Information shown below:
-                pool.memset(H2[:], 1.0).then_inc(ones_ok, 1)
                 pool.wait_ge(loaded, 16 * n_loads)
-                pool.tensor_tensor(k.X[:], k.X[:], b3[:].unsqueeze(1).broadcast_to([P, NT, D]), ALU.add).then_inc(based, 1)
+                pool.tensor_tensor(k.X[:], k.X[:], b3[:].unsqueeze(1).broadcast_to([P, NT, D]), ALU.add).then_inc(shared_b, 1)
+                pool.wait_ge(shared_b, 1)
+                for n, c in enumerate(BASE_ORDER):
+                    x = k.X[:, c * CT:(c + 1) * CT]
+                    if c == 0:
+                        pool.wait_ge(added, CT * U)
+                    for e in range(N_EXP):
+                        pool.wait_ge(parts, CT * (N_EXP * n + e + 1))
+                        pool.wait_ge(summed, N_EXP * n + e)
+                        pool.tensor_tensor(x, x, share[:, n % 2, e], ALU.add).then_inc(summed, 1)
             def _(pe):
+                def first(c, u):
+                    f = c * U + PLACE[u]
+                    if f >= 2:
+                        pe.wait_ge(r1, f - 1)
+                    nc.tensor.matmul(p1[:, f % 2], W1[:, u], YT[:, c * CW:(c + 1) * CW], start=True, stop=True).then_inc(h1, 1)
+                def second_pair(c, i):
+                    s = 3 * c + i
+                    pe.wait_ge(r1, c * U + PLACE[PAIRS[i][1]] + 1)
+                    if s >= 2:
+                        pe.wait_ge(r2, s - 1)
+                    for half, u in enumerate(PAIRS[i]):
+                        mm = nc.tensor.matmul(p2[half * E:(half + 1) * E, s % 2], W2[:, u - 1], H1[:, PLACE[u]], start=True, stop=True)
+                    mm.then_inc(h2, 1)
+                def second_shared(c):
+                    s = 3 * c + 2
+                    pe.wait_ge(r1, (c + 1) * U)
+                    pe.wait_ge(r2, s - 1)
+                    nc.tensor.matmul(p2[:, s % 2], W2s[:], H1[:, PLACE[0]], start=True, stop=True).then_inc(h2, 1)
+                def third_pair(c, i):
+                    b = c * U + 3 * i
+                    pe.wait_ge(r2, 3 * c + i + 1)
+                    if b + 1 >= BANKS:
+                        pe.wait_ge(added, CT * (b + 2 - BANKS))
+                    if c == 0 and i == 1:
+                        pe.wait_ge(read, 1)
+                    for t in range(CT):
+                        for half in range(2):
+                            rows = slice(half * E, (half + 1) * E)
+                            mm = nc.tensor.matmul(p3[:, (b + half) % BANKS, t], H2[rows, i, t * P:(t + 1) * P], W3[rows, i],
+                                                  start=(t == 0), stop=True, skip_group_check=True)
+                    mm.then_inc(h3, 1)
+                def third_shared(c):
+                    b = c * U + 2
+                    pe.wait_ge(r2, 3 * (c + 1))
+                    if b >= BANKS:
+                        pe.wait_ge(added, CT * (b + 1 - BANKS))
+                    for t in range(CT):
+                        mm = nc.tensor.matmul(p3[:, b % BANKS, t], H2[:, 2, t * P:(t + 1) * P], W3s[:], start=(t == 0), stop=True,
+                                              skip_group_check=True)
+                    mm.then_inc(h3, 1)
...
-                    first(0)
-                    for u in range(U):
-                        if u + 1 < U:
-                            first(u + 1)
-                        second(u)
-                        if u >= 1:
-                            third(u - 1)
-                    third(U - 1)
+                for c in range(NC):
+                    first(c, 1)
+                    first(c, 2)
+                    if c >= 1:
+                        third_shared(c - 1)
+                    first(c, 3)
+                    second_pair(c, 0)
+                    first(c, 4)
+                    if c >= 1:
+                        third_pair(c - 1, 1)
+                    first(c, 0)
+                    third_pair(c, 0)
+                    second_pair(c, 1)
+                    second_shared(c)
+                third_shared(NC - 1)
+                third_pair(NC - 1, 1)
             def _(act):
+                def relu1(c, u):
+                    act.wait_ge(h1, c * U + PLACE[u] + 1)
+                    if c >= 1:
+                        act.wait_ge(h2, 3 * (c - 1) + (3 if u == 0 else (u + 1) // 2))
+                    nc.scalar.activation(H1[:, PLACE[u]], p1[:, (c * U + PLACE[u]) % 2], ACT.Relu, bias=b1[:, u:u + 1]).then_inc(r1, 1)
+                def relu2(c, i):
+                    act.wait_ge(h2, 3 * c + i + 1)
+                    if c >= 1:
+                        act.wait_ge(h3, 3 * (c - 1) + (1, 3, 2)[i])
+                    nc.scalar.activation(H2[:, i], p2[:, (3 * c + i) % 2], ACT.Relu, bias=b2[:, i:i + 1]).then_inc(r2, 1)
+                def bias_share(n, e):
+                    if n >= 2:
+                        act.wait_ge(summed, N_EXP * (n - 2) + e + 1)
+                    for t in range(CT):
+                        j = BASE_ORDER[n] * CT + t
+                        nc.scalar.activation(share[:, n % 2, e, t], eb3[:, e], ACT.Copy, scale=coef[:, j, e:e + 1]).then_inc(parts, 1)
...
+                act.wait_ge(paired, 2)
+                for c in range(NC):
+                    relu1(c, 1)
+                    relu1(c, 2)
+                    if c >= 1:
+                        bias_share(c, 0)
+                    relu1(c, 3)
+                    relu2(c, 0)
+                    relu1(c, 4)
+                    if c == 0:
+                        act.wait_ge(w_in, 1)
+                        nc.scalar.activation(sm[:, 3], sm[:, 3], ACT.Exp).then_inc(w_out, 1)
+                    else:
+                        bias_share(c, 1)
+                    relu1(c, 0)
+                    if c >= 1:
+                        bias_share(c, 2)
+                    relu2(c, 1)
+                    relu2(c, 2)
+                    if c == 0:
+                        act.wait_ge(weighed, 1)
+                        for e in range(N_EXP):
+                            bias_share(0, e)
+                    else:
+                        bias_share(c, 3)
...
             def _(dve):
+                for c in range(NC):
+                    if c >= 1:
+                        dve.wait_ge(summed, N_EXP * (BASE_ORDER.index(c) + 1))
End of Information shown.
### Task objective
Above are the records; please copy exactly their first line and each line after it through the line containing "(N_EXP * n + e + 1))", and no line after that.

### Solution to this problem
-                pool.memset(H2[:], 1.0).then_inc(ones_ok, 1)
                 pool.wait_ge(loaded, 16 * n_loads)
-                pool.tensor_tensor(k.X[:], k.X[:], b3[:].unsqueeze(1).broadcast_to([P, NT, D]), ALU.add).then_inc(based, 1)
+                pool.tensor_tensor(k.X[:], k.X[:], b3[:].unsqueeze(1).broadcast_to([P, NT, D]), ALU.add).then_inc(shared_b, 1)
+                pool.wait_ge(shared_b, 1)
+                for n, c in enumerate(BASE_ORDER):
+                    x = k.X[:, c * CT:(c + 1) * CT]
+                    if c == 0:
+                        pool.wait_ge(added, CT * U)
+                    for e in range(N_EXP):
+                        pool.wait_ge(parts, CT * (N_EXP * n + e + 1))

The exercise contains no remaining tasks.